Both patients presented with back and leg pain, urinary hesitancy/incontinence, difficulty sitting and lying down, waddling gait, and restriction of movement. Imaging showed a wedge-shaped dorsal deformity that stretched the nerve roots and compressed the canal. Both patients underwent resection of the hemivertebra with posterolateral instrumented fusion from L-2 to the pelvis. The female patient had a low-lying conus and underwent sectioning of the filum terminale. Both patients showed improvement in the ability to sit and lie flat and in bowel and bladder function after surgery. The authors describe their experience with 2 patients with similar, rare congenital bony deformities at the lumbosacral junction. To their knowledge, similar cases have not been previously reported.

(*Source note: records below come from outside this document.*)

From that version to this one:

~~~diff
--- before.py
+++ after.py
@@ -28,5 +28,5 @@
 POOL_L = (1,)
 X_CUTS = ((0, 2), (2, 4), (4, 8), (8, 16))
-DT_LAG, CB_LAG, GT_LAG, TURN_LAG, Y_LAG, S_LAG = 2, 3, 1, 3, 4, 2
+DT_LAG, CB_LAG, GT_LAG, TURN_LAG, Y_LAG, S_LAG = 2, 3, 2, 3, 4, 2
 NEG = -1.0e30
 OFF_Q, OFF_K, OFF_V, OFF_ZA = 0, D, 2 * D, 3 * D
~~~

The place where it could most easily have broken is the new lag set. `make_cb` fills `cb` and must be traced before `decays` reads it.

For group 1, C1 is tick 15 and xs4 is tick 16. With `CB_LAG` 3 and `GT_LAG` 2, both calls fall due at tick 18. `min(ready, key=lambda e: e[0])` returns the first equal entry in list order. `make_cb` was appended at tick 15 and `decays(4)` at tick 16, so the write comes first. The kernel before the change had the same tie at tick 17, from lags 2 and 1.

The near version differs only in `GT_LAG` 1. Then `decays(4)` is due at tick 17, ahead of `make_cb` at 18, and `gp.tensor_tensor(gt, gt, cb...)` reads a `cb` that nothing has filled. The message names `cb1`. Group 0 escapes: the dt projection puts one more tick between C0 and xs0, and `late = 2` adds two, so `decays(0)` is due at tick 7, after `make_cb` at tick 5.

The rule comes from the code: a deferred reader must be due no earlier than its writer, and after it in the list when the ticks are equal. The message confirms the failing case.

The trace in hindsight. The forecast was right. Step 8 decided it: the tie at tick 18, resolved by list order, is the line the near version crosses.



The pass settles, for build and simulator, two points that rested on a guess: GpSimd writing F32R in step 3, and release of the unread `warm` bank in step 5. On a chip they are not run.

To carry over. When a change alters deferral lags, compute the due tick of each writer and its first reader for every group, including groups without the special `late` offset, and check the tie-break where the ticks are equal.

ABBREVIATIONSODI = Oswestry Disability Index; rhBMP-2 = recombinant bone morphogenetic protein-2; SF-36 = 36-Item Short Form Health Survey.

Congenital scoliosis from laterally located hemivertebrae at the lumbosacral junction has been described previously. However, dorsally located midline hemivertebrae at this location have not been reported. The authors describe the presentation, treatment, and outcomes of 2 patients (1 male and 1 female) with this rare malformation. All clinical and radiographic records were reviewed. Outcomes were recorded using survey instruments (Oswestry Disability Index and the 36-Item Short Form Health Survey). Radiographic assessment of bony fusion was performed using CT scanning 1 year after surgery.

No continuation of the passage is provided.